(Source data)
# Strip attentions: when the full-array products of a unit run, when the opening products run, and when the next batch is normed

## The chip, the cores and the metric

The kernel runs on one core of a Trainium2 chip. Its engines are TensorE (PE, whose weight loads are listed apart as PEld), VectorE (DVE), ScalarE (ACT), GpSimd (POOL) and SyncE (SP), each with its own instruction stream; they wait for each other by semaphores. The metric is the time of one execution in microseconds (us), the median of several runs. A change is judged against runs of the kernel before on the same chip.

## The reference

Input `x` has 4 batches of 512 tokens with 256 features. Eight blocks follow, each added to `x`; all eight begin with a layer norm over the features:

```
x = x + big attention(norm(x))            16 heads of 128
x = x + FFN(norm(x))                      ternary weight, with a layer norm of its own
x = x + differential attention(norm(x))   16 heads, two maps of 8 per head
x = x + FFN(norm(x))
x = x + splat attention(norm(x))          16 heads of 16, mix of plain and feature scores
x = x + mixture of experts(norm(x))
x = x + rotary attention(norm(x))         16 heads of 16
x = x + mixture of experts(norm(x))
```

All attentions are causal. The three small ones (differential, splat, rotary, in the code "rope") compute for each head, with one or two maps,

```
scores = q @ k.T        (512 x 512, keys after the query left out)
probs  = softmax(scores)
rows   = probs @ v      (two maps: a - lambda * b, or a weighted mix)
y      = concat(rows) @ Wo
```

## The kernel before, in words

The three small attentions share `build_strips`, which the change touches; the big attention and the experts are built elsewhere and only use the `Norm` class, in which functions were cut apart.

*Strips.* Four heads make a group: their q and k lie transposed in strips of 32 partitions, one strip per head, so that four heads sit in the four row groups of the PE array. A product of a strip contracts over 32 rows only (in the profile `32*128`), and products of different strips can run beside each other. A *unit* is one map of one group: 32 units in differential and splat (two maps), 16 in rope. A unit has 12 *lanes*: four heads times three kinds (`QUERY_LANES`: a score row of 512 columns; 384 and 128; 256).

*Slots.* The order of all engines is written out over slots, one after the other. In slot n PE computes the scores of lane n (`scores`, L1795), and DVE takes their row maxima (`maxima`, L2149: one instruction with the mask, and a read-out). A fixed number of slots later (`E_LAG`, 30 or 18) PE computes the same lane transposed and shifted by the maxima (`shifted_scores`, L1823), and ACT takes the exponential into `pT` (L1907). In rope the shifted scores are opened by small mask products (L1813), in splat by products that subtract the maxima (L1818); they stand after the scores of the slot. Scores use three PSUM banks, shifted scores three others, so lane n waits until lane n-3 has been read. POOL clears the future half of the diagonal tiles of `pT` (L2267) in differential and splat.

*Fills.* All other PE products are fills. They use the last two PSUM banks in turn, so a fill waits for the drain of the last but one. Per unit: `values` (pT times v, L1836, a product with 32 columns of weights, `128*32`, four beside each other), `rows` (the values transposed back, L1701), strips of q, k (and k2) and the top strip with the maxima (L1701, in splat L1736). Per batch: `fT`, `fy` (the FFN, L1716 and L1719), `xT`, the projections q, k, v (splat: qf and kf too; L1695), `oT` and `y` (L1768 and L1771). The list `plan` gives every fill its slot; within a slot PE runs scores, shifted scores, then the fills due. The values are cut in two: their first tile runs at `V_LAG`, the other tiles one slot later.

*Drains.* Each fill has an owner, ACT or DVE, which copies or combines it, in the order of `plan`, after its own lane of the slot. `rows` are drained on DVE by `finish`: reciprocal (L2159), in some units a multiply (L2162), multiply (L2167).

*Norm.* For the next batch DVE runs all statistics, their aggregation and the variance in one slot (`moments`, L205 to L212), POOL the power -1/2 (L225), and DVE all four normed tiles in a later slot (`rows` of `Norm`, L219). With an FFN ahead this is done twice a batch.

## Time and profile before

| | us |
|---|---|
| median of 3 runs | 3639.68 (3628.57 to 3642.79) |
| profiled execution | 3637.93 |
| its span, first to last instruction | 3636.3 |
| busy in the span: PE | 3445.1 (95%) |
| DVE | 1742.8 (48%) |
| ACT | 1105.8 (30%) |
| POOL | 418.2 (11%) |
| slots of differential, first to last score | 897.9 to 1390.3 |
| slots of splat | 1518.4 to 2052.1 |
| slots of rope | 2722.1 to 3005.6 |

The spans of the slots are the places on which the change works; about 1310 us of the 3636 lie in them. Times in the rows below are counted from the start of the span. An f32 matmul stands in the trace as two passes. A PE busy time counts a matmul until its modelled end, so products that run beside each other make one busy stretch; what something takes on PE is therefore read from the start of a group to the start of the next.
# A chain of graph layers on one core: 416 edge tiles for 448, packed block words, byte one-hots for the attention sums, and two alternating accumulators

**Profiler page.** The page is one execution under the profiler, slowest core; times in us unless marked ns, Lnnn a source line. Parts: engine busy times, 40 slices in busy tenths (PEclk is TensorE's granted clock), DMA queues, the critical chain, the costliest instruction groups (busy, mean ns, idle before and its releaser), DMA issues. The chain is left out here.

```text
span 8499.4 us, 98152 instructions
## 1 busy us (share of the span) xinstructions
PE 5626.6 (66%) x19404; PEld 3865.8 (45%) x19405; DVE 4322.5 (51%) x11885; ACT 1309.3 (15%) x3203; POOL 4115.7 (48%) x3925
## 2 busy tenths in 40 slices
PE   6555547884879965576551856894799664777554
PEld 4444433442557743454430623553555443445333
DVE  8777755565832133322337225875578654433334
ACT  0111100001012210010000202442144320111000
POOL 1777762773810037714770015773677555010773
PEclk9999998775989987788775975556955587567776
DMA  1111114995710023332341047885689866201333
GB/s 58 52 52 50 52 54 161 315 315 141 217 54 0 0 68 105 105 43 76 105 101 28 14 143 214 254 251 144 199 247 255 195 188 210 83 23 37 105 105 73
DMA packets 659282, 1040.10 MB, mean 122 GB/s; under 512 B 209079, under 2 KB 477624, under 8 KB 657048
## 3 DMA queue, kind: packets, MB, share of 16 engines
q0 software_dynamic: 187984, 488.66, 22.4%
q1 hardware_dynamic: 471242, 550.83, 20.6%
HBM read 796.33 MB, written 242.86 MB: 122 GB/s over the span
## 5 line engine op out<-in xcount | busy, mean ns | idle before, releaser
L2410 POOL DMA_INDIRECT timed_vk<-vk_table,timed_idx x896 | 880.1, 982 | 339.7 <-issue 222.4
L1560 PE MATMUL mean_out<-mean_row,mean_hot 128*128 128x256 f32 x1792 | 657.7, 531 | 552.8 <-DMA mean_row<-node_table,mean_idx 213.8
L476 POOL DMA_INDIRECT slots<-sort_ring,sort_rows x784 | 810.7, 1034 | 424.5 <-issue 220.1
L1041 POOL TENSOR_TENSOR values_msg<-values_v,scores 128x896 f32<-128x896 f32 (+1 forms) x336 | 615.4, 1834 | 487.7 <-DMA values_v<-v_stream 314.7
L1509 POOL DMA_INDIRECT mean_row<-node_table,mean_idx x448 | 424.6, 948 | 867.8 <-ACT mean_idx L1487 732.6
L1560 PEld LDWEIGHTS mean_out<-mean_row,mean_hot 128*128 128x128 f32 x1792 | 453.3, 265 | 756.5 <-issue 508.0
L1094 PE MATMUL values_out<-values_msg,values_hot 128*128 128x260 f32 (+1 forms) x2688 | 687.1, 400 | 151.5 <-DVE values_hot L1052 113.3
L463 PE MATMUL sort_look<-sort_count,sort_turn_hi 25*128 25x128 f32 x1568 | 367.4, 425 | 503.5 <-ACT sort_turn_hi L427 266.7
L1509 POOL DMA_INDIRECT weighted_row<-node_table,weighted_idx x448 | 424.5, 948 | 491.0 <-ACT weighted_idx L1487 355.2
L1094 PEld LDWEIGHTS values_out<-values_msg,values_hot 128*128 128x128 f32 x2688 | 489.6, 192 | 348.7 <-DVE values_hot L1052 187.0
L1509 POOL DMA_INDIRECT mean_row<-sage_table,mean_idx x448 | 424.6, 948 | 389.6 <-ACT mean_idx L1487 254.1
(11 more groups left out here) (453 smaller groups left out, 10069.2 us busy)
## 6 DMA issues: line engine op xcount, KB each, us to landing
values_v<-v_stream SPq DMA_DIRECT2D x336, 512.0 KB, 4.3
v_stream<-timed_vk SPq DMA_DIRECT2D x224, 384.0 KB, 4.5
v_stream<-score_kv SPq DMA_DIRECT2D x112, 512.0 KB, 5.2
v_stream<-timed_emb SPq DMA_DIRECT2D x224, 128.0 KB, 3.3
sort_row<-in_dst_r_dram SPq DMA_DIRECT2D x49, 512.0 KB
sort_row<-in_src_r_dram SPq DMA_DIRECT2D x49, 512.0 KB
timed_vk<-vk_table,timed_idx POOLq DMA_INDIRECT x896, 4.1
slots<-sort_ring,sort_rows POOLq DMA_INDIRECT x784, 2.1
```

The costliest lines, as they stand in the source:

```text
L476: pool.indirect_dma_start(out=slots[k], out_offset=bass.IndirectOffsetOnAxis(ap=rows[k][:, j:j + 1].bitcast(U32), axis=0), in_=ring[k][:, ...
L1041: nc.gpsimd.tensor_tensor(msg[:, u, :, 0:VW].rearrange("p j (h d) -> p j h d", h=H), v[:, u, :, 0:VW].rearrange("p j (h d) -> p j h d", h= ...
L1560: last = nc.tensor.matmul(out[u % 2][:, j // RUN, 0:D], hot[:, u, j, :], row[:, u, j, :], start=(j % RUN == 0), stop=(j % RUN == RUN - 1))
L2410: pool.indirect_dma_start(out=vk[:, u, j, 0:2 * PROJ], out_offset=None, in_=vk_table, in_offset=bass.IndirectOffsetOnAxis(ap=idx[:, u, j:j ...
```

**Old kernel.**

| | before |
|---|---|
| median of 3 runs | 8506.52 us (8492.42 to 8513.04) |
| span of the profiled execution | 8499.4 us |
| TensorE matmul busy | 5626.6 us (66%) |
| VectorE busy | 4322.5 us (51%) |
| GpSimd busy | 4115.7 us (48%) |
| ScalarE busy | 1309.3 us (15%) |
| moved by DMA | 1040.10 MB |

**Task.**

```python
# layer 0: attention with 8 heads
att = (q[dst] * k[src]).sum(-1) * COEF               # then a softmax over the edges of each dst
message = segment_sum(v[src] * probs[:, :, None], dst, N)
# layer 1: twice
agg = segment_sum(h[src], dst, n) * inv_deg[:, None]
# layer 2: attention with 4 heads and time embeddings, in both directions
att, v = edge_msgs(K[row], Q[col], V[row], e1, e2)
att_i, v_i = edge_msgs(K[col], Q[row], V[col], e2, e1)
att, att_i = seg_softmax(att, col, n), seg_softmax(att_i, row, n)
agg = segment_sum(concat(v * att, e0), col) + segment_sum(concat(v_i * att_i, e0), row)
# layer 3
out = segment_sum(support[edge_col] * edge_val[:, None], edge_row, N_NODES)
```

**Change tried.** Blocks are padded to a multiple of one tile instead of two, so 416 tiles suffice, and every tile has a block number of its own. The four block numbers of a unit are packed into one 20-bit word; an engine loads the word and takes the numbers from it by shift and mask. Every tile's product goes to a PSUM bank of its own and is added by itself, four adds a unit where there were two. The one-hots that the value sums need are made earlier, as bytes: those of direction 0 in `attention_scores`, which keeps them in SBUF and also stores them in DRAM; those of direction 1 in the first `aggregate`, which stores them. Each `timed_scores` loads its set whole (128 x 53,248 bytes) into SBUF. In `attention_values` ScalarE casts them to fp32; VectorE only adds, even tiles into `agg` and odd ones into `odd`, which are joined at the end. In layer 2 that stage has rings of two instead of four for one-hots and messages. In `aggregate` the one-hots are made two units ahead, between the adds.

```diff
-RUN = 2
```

■ **Work task**
From the opening line of the data above through the line holding "## The chip, the cores and the metric", give every line again exactly as it stands.

■ **Response to the exercise**
# Strip attentions: when the full-array products of a unit run, when the opening products run, and when the next batch is normed

## The chip, the cores and the metric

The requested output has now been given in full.